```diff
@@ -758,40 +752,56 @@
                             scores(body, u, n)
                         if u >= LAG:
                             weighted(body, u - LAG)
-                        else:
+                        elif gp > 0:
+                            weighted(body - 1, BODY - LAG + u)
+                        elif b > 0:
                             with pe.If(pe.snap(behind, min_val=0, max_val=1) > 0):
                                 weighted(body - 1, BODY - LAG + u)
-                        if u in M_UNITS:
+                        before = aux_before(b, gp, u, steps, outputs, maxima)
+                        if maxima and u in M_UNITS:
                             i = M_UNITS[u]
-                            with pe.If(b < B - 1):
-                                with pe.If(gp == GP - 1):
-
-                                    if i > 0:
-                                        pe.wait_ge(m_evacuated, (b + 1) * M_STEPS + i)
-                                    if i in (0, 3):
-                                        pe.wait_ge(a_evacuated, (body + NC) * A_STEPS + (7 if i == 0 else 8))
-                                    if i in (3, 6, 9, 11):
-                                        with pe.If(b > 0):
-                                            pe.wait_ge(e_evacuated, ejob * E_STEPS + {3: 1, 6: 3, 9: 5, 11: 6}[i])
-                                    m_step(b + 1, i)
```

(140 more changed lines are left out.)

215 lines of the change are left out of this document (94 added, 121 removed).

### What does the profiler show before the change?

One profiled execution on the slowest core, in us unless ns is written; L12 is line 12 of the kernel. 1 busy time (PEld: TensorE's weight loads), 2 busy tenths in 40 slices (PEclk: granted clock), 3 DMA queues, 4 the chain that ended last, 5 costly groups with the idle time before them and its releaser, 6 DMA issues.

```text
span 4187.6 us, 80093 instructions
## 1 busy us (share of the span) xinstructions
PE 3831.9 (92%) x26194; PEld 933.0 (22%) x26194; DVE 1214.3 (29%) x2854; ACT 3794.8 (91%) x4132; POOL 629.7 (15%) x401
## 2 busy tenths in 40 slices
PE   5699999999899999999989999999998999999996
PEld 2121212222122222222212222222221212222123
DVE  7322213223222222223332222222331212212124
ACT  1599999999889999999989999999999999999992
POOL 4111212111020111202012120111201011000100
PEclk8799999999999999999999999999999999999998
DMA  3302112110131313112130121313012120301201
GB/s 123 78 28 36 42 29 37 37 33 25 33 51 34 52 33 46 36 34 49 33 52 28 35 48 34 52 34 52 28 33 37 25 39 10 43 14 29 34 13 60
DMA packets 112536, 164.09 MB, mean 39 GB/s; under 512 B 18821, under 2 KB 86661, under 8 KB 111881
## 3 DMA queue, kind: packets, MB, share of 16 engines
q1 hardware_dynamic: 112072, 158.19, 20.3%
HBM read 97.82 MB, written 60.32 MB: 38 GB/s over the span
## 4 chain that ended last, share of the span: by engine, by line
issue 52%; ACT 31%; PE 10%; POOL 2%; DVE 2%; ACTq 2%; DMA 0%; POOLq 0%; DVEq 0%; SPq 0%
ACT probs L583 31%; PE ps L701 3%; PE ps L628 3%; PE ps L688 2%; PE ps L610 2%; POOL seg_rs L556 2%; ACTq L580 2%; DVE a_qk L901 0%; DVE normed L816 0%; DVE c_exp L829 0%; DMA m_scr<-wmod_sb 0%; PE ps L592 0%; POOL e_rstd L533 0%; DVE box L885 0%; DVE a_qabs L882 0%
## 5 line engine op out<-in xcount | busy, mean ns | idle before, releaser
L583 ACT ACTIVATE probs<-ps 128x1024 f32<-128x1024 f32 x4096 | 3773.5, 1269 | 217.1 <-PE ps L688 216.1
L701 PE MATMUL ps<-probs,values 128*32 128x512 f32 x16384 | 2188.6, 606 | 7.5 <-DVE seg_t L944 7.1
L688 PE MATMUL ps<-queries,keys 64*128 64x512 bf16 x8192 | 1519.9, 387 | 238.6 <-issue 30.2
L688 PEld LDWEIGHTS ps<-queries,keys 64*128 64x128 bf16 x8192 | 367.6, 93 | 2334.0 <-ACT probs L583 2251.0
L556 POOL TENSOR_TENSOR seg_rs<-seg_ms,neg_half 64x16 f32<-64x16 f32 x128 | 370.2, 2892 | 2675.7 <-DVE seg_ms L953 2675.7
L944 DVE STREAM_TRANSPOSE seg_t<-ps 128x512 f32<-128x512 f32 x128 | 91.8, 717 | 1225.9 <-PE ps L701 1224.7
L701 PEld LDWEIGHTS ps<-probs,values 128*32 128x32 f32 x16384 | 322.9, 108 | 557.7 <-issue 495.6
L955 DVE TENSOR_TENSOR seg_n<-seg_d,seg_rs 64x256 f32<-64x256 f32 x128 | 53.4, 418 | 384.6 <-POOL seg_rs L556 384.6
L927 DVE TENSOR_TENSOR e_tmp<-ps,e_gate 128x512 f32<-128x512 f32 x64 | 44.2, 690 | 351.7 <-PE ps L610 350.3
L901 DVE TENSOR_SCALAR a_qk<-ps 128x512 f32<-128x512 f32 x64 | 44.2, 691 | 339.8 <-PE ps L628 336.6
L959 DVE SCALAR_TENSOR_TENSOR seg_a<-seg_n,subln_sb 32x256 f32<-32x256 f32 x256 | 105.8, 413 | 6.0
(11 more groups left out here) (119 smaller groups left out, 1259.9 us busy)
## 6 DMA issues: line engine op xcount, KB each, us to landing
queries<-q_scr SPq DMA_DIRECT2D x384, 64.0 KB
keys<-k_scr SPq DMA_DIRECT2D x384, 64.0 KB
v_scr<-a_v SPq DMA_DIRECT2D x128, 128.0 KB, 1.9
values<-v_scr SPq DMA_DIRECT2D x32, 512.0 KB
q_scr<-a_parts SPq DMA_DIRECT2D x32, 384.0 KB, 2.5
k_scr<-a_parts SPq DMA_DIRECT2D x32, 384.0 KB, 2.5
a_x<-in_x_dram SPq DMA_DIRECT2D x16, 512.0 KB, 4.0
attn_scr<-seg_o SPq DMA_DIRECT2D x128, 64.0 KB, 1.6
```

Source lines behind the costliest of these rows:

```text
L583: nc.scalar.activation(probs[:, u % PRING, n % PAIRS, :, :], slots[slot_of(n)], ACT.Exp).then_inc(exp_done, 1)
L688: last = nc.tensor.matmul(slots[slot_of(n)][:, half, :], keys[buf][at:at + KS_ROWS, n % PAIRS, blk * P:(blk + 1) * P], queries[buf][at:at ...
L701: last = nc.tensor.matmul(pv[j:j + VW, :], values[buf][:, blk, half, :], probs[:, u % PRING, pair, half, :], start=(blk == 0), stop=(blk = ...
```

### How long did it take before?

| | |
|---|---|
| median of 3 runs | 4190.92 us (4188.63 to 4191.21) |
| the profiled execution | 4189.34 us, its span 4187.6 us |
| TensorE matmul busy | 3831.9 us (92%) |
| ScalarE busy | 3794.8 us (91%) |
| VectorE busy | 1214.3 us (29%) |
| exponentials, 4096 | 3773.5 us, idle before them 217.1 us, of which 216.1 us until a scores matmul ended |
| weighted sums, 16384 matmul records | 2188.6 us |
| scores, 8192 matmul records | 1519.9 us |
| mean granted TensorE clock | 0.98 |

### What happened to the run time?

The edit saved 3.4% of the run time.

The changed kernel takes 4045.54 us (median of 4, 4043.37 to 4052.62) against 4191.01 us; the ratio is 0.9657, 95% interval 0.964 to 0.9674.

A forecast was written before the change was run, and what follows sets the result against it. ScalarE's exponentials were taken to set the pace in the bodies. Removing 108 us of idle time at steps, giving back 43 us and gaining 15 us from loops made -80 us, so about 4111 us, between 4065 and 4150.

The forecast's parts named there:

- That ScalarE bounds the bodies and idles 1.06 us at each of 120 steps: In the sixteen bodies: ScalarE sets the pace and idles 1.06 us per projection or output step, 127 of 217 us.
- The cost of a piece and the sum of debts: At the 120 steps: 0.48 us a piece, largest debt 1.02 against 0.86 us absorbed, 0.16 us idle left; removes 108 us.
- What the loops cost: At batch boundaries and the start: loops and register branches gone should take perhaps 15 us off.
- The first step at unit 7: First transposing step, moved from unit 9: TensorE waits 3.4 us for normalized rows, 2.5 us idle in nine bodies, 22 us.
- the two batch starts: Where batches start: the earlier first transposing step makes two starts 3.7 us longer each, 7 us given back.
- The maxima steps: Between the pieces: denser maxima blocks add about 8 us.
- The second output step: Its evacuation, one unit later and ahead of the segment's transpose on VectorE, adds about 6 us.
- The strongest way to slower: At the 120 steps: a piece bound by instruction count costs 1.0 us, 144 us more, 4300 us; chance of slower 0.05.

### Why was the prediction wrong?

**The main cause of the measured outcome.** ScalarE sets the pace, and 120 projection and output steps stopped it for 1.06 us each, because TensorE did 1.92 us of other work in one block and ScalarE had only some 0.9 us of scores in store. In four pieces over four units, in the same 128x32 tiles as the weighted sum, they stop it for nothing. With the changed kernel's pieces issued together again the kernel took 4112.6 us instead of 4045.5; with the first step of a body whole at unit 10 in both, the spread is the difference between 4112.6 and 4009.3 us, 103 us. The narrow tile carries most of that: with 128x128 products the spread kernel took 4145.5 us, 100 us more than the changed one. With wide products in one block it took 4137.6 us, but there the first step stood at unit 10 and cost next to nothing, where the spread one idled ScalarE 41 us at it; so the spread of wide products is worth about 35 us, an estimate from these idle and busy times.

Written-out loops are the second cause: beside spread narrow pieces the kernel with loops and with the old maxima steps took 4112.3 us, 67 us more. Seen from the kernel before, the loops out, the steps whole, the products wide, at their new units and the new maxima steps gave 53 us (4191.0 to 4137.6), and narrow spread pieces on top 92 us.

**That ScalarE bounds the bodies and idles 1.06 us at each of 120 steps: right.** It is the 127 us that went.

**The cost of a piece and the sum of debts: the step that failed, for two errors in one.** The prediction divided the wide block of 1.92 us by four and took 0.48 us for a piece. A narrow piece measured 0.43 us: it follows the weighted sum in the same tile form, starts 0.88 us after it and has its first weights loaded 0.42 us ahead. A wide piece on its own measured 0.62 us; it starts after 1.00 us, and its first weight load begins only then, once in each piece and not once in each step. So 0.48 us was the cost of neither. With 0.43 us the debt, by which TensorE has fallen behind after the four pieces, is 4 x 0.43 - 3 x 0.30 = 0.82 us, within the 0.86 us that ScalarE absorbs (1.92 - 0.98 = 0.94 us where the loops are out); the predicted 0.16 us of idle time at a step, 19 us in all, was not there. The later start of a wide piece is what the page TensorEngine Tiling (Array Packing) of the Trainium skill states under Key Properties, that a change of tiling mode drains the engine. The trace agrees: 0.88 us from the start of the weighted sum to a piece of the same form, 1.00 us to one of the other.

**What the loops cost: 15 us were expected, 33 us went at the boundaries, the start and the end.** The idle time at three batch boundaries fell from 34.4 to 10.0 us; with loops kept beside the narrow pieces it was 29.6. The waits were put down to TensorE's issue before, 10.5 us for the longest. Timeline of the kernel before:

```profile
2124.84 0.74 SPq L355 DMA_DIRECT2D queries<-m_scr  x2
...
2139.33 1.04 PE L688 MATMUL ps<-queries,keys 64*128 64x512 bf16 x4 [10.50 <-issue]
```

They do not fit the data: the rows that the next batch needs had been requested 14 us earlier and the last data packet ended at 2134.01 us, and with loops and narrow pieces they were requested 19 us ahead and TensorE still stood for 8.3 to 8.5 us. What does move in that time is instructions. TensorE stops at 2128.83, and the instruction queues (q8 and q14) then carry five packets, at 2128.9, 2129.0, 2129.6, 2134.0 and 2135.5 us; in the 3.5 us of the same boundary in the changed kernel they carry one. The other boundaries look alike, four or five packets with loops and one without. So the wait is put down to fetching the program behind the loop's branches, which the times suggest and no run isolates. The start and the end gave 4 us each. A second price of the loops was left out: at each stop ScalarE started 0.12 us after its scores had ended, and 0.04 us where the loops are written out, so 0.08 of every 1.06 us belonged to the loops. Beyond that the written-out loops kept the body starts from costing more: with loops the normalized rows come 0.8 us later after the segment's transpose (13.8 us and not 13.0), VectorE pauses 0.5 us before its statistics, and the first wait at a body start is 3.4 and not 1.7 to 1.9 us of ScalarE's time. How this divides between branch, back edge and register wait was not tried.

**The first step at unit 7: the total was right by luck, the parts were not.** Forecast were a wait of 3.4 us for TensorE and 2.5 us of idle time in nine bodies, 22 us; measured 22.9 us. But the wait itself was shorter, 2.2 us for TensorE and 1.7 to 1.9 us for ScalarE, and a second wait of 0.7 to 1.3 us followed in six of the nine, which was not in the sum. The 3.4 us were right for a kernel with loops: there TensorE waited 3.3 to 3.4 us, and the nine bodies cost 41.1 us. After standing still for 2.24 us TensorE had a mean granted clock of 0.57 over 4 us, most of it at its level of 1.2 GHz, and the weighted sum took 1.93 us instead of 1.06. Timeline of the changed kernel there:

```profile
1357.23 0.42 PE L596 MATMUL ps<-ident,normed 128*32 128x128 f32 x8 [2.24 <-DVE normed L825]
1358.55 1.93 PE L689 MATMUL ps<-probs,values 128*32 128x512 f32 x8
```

______________________________

EXERCISE DESCRIPTION :: Whenever the string "bounds" shows up on a line of the listing, copy that line.

RESULT FOR THIS EXERCISE ::
- That ScalarE bounds the bodies and idles 1.06 us at each of 120 steps: In the sixteen bodies: ScalarE sets the pace and idles 1.06 us per projection or output step, 127 of 217 us.
**That ScalarE bounds the bodies and idles 1.06 us at each of 120 steps: right.** It is the 127 us that went.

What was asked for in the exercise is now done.